B. Partial Differential Equations (PDE) -based approaches

Adapted formulations of the Anisotropic Diffusion filter (AD) [15] and the Total Variation minimization scheme (TV) [16] have been developed for US imaging. In [17], [18], the Speckle Reducing Anisotropic Diffusion (SRAD) was introduced and involves a noise-dependent instantaneous coefficient of variation. In [19] the Nonlinear Coherent Diffusion (NCD) filter is based on the assumption that the multiplicative speckle in US signals is transformed into an additive Gaussian noise in Log-compressed images. Recently, the Oriented SRAD (OSRAD) filter has been proposed in [20]; this filter takes into account the local directional variance of the image intensity, i.e., the local image geometry. Finally, the TV minimization scheme has been adapted to ultrasound imaging in [21], [22]. Unlike the previous adaptive speckle filters, all the considered PDE-based approaches are iterative and produce smooth images while preserving edges. Nevertheless, meaningful structural details are unfortunately removed during iterations.

C. Multiscale methods

Several conventional wavelet thresholding methods [23]–[25] have also been investigated for speckle reduction [26]–[28] with the assumption that the logarithm compression of US images transforms the speckle into an additive Gaussian noise. In order to relax this restrictive assumption, Pizurica et al. [29] proposed a wavelet-based Generalized Likelihood ratio formulation and imposed no prior on noise and signal statistics. In [30]–[33], the Bayesian framework was also explored to perform wavelet thresholding adapted to the non-Gaussian statistics of the signal. Note that other multiscale strategies have been also studied in [34]–[36] to improve the performance of the AD filter; in [37], the Kuan’s filter is applied to interscale layers of a Laplacian pyramid.

D. Hybrid approaches

The aforementioned approaches can be also combined in order to take advantage of the different paradigms. In [38], the image is preprocessed by an adaptive filter in order to decompose the image into two components. A Donoho’s soft thresholding method is then performed on each component. Finally, the two processed components are combined to reduce speckle. PDE-based approaches and a wavelet transform have been also combined as proposed in [39].

III. Method

The previously mentioned approaches for speckle reduction are based on the so-called locally adaptive recovery paradigm [40]. Nevertheless, more recently, a new patch-based non local recovery paradigm has been proposed by Buades et al [1]. This new paradigm proposes to replace the local comparison of pixels by the non local comparison of patches. Unlike the aforementioned methods, the so-called NL-means filter does not make any assumptions about the location of the most relevant pixels used to denoise the current pixel. The weight assigned to a pixel in the restoration of the current pixel does not depend on the distance between them (neither in terms of spatial distance nor in terms of intensity distance). The local model of the signal is revised and the authors consider only information redundancy in the image. Instead of comparing the intensity of the pixels, which may be highly corrupted by noise, the NL-means filter analyzes the patterns around the pixels. Basically, image patches are compared for selecting the relevant features useful for noise reduction. This strategy leads to competitive results when compared to most of the state-of-the-art methods [3], [41]–[46]. Nevertheless, the main drawback of this filter is its computational burden. In order to overcome this problem, we have recently proposed a fast and optimized implementation of the NL-means filter for 3D Magnetic Resonance (MR) images [46].

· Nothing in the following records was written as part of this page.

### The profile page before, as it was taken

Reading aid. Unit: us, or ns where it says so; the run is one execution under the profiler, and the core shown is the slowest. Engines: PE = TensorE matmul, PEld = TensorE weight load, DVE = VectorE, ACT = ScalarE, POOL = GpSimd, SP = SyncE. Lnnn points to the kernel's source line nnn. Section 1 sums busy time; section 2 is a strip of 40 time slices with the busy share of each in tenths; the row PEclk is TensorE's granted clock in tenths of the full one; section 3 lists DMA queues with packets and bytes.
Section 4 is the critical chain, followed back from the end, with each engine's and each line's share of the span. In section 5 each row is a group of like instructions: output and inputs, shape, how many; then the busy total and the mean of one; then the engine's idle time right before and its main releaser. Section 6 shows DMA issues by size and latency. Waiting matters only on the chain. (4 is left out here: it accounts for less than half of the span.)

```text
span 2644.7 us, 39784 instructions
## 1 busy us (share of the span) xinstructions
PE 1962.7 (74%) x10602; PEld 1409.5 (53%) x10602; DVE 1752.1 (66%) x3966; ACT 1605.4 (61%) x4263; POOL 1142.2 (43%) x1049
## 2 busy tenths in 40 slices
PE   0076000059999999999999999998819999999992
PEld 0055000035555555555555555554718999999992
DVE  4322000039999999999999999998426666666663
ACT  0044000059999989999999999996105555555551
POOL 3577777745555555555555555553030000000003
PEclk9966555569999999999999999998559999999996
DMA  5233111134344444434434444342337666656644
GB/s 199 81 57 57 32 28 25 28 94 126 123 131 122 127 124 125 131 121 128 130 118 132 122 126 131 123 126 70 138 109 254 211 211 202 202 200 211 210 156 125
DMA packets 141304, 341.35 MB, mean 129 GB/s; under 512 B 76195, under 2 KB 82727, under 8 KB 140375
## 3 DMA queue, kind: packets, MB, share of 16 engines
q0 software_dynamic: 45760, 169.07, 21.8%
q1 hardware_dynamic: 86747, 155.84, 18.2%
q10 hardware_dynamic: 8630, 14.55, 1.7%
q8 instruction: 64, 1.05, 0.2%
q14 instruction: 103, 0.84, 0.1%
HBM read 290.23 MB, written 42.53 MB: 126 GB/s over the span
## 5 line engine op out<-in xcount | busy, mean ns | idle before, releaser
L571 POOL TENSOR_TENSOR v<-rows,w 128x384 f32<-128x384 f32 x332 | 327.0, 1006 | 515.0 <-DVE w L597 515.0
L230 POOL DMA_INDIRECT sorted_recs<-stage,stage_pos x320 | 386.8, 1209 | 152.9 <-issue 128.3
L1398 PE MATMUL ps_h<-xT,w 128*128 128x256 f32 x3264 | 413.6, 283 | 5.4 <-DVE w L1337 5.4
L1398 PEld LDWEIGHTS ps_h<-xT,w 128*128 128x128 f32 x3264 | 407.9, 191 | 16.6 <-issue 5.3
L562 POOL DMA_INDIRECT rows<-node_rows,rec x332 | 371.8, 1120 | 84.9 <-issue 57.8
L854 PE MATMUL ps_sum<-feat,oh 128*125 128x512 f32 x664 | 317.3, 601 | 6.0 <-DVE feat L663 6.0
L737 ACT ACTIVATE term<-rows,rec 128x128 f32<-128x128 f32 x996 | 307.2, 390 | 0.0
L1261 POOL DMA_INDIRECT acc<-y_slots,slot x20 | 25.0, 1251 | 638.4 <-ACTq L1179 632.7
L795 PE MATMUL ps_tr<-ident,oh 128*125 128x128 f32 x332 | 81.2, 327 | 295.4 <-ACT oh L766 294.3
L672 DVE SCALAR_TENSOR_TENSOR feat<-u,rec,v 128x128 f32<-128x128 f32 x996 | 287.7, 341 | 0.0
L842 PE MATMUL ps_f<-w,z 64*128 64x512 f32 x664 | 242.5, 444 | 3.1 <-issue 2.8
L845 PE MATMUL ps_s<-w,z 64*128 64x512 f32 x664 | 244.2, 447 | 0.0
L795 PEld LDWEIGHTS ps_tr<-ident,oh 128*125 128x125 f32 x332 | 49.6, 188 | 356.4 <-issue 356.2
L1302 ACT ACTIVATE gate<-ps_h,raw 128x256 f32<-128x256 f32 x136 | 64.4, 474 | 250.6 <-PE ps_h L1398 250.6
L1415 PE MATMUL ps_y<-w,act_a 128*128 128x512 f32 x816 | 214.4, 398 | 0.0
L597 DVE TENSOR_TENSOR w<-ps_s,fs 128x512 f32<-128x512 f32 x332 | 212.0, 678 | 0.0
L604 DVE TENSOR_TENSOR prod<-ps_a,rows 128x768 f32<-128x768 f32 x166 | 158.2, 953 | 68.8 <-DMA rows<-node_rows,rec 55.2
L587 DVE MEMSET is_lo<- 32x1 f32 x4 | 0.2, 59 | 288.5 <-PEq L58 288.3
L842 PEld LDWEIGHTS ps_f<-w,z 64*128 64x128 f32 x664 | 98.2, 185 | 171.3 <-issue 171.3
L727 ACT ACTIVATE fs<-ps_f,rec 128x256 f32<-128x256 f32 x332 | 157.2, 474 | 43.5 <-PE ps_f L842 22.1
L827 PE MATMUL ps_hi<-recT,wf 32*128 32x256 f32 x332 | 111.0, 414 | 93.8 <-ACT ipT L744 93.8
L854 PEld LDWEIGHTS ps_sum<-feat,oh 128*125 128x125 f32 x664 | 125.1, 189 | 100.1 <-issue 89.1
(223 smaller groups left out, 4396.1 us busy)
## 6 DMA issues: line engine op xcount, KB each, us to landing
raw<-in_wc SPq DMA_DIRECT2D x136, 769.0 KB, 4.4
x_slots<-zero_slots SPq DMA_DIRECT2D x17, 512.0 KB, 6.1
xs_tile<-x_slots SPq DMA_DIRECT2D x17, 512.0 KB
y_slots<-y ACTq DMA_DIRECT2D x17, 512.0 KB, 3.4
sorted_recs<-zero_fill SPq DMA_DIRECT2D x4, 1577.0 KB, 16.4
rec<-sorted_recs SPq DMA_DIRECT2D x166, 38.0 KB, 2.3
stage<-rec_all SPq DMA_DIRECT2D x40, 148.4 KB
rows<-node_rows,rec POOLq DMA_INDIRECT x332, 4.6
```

In this section, we rather revise the traditional formulation of the NL-means filter, suited to the additive white Gaussian noise model, and adapt this filter to spatial speckle patterns. Accordingly, a dedicated noise model used for US images is first considered. A Bayesian formulation of the NL-means filter [3] is then used to derive a new speckle filter.

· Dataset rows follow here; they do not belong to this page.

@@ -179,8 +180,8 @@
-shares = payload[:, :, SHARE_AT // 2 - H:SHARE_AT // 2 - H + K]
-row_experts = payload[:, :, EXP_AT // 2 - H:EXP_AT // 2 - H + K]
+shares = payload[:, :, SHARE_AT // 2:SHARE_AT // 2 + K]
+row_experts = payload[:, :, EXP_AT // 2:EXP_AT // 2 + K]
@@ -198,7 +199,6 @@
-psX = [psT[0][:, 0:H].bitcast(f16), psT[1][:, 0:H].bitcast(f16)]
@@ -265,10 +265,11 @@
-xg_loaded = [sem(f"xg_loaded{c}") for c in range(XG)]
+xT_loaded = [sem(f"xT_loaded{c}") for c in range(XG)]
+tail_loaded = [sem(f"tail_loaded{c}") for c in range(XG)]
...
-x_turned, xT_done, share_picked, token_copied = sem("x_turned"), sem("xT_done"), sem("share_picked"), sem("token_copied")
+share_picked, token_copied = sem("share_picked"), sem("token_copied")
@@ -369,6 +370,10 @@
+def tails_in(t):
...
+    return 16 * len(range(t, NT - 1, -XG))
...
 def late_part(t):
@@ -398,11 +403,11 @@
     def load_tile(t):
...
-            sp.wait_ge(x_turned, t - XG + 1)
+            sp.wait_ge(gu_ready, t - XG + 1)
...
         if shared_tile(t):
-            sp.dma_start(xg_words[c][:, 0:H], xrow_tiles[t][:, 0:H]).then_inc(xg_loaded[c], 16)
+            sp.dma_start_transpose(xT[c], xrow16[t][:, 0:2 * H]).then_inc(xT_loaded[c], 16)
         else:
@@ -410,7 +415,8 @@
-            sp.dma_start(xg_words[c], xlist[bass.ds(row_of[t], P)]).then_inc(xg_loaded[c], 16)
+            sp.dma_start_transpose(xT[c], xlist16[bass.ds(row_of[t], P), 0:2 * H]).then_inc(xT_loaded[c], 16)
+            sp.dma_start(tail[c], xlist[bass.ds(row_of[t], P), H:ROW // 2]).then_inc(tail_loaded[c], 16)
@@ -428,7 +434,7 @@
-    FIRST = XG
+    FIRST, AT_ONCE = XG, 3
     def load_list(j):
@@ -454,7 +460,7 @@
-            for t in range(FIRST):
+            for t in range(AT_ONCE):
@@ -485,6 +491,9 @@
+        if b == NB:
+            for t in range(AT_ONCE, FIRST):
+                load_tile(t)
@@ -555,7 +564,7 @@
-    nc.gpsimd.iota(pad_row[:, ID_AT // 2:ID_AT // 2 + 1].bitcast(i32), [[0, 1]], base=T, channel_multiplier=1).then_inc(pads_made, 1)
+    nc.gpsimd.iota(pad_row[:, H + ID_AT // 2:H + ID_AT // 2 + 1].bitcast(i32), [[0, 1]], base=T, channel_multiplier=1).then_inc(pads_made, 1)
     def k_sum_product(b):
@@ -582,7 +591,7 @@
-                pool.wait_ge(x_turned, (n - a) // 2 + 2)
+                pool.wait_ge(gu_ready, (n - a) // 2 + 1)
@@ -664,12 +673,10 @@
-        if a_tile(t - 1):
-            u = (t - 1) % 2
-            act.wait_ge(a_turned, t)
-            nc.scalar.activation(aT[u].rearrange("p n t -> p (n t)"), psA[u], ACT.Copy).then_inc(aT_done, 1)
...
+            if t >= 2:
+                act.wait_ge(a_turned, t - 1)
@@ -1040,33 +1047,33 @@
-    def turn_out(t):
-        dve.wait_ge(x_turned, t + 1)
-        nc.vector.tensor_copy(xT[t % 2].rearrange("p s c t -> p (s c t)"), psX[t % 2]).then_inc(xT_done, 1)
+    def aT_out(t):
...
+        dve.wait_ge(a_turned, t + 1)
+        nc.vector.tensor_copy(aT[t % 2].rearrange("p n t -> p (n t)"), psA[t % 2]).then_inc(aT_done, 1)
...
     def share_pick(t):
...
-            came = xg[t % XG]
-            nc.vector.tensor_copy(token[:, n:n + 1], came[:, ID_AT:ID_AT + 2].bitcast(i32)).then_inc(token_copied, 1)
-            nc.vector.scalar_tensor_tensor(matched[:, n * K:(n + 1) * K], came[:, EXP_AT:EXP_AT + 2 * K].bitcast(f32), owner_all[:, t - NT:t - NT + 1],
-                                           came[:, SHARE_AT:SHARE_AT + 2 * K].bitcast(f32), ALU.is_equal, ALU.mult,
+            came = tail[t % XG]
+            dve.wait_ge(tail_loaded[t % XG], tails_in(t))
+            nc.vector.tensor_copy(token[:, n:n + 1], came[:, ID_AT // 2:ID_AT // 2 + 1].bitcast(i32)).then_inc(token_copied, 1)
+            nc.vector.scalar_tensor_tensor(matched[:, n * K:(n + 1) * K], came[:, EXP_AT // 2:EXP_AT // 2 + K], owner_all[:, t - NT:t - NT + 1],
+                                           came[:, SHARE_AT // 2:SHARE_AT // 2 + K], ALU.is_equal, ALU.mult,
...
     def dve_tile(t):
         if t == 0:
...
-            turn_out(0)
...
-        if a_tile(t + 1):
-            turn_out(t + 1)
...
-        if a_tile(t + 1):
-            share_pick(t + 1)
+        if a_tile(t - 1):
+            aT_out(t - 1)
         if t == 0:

A. The Non Local means Filter

Let us consider a gray-scale noisy image u = (u(xi))xi∈Ωdim defined over a bounded domain Ωdim ⊂ ℝdim, (which is usually a rectangle of size |Ωdim|) and u(xi) ∈ ℝ+ is the noisy observed intensity at pixel xi ∈ Ωdim. In the following, dim denotes the image grid dimension (dim = 2 or dim = 3 respectively for 2D and 3D images). We also use the notations given below:

Original pixelwise NL-means approach

  • Δi: square search volume centered at pixel xi of size |Δi| = (2M + 1)dim, M ∈ ℕ;

  • Inline graphic: square local neighborhood of xi of size |Inline graphic| = (2d + 1)dim, d ∈ ℕ;

  • u(Inline graphic): vector (u(1)(Inline graphic), …, u(|Inline graphic|)(Inline graphic))T gathering the intensity values of Inline graphic;

  • v(xi): true intensity value at pixel xi ∈ Ωdim;

  • NL(u)(xi): restored value of pixel xi;

  • w(xi, xj): weight used for restoring u(xi) given u(xj) and based on the similarity of patches u(Inline graphic) and u(Inline graphic).

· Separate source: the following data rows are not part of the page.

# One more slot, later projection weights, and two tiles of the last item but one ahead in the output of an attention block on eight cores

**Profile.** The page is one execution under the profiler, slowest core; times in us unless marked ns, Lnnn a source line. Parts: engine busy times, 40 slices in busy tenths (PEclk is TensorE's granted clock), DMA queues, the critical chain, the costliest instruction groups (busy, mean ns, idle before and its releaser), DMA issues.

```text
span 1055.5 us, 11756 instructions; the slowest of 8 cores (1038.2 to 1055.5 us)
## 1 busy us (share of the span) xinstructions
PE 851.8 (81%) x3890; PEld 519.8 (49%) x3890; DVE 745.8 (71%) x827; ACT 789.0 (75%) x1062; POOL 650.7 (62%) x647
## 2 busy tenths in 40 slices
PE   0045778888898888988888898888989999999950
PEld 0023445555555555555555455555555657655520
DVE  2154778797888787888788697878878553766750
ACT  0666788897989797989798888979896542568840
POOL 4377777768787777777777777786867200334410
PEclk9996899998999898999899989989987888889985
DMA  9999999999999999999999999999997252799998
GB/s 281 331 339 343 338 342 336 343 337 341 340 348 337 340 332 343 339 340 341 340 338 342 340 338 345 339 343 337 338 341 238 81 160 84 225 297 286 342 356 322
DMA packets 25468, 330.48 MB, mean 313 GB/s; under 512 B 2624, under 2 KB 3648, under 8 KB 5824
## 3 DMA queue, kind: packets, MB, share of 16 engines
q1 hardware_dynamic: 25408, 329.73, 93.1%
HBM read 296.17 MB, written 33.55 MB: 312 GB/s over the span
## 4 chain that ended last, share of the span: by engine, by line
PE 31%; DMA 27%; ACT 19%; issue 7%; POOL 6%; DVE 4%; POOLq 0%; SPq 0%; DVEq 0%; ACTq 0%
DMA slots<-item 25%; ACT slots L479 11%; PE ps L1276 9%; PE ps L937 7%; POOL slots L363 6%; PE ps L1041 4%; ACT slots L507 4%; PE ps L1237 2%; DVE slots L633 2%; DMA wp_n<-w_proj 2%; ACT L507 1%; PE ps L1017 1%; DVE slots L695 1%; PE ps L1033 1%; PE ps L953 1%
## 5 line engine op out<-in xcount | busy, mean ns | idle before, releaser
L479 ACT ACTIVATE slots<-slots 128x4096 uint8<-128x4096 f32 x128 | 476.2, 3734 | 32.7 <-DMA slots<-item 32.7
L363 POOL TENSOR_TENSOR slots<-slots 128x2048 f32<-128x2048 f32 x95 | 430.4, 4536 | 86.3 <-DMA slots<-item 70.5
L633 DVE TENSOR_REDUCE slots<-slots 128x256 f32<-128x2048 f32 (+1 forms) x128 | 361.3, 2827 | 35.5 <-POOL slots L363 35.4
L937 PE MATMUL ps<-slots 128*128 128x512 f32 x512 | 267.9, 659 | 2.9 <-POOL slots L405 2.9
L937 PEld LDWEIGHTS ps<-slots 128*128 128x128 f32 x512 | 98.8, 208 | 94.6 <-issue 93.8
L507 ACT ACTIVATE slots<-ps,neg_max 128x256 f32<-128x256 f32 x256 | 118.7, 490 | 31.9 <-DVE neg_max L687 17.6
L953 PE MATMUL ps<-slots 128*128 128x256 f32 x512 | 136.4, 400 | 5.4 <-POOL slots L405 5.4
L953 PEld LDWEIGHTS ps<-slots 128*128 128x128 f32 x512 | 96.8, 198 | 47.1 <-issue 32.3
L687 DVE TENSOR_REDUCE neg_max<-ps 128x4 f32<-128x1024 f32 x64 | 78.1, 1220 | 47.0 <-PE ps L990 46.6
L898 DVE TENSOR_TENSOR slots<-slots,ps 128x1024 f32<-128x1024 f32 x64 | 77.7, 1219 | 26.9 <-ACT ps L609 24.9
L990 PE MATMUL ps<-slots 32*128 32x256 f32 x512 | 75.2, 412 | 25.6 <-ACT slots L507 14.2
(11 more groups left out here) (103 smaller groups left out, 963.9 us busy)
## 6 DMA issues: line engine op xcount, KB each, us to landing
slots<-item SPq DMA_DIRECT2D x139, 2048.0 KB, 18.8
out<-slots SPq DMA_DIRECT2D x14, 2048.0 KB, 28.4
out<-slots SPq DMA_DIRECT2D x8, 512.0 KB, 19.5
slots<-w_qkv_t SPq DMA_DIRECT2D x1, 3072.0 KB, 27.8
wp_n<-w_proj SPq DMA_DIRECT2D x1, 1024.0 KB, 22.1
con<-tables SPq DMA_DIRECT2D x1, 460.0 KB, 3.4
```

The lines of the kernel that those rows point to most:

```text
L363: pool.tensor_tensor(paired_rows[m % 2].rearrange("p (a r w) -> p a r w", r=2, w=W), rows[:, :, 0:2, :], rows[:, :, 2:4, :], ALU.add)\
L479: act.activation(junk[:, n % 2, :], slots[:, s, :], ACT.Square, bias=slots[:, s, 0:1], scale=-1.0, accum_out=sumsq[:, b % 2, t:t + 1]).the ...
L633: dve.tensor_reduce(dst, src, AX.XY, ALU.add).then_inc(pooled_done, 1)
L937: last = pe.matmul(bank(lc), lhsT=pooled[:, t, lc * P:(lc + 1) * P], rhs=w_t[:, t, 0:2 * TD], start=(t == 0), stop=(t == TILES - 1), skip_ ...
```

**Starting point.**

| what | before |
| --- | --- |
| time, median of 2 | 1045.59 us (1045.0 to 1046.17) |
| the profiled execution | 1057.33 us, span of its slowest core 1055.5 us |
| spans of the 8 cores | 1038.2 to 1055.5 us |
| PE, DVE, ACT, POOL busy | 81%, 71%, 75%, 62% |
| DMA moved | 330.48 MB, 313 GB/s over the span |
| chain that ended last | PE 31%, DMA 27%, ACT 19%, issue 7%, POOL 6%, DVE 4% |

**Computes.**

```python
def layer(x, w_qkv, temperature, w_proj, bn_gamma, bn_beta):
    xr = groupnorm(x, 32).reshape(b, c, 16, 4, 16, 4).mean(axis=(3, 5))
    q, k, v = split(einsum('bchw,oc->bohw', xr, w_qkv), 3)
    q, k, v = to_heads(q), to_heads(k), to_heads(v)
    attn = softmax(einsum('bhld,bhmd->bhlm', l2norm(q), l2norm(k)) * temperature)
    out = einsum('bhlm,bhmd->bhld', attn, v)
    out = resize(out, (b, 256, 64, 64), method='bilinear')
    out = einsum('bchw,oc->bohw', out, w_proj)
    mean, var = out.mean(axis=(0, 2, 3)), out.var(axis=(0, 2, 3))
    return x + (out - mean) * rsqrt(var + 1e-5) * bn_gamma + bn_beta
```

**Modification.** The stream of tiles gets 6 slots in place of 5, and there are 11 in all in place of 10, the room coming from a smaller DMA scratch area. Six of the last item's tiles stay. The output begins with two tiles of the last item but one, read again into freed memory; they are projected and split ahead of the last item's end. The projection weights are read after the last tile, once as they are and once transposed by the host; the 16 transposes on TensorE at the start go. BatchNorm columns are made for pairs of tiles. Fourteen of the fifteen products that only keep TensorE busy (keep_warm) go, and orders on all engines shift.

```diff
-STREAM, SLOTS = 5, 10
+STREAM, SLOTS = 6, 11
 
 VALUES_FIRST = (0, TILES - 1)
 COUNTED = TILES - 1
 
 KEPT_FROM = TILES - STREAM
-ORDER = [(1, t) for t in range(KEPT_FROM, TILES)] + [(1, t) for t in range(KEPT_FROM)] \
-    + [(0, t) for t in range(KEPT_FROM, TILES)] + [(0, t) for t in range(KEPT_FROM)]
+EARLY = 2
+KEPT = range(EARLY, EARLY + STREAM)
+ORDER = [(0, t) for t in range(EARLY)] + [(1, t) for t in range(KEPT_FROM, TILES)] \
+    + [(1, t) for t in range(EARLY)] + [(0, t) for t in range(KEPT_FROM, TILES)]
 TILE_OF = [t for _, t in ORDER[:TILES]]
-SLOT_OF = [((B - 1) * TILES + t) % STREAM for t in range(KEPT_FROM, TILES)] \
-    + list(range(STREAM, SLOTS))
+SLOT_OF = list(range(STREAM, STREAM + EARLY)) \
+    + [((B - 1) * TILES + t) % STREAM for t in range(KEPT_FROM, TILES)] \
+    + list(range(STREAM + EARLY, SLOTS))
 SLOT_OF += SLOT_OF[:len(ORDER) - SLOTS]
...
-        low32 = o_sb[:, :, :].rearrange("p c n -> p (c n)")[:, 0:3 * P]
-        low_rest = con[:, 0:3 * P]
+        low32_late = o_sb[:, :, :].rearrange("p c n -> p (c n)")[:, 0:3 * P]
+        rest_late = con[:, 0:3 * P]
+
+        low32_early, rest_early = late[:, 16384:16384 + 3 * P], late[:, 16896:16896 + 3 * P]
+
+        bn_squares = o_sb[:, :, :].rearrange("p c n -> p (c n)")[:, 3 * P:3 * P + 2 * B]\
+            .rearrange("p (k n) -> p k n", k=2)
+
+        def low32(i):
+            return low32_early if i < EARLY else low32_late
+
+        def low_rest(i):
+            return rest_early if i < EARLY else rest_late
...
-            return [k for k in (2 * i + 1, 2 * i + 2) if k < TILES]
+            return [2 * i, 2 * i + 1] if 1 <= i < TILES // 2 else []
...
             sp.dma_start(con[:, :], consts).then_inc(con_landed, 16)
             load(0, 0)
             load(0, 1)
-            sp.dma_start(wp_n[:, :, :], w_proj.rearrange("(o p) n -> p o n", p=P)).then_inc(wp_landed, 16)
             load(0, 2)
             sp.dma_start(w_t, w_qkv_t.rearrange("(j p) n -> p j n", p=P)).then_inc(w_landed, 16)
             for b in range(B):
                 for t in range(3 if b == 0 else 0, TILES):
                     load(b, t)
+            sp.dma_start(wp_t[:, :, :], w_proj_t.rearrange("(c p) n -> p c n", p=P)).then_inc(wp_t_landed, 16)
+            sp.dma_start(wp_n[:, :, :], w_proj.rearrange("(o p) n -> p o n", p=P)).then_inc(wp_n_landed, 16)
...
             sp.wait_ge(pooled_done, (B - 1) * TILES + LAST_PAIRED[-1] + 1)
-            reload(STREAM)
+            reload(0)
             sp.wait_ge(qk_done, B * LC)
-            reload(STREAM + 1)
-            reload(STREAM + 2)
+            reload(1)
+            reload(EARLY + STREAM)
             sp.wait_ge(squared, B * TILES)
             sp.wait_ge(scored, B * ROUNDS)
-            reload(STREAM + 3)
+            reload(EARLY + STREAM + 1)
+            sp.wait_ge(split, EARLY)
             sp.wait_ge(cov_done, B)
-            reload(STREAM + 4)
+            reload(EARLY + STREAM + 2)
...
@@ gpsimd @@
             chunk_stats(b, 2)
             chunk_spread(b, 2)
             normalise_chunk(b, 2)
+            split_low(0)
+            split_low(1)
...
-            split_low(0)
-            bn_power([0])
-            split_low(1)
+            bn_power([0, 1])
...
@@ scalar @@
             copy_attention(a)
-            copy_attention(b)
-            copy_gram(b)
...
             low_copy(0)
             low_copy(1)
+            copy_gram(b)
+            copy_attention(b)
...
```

Blockwise NL-means approach

  • Bi: square block centered at xi of size |Bi| = (2α + 1)dim, α ∈ ℕ;

  • v(Bi): unobserved vector of true values of block Bi;

  • u(Bi): vector gathering the intensity values of block Bi;

  • NL(u)(Bi): restored block of pixel xi;

  • w(Bi, Bj): weight used for restoring u(Bi) given u(Bj) and based on the similarity of blocks u(Bi) and u(Bj).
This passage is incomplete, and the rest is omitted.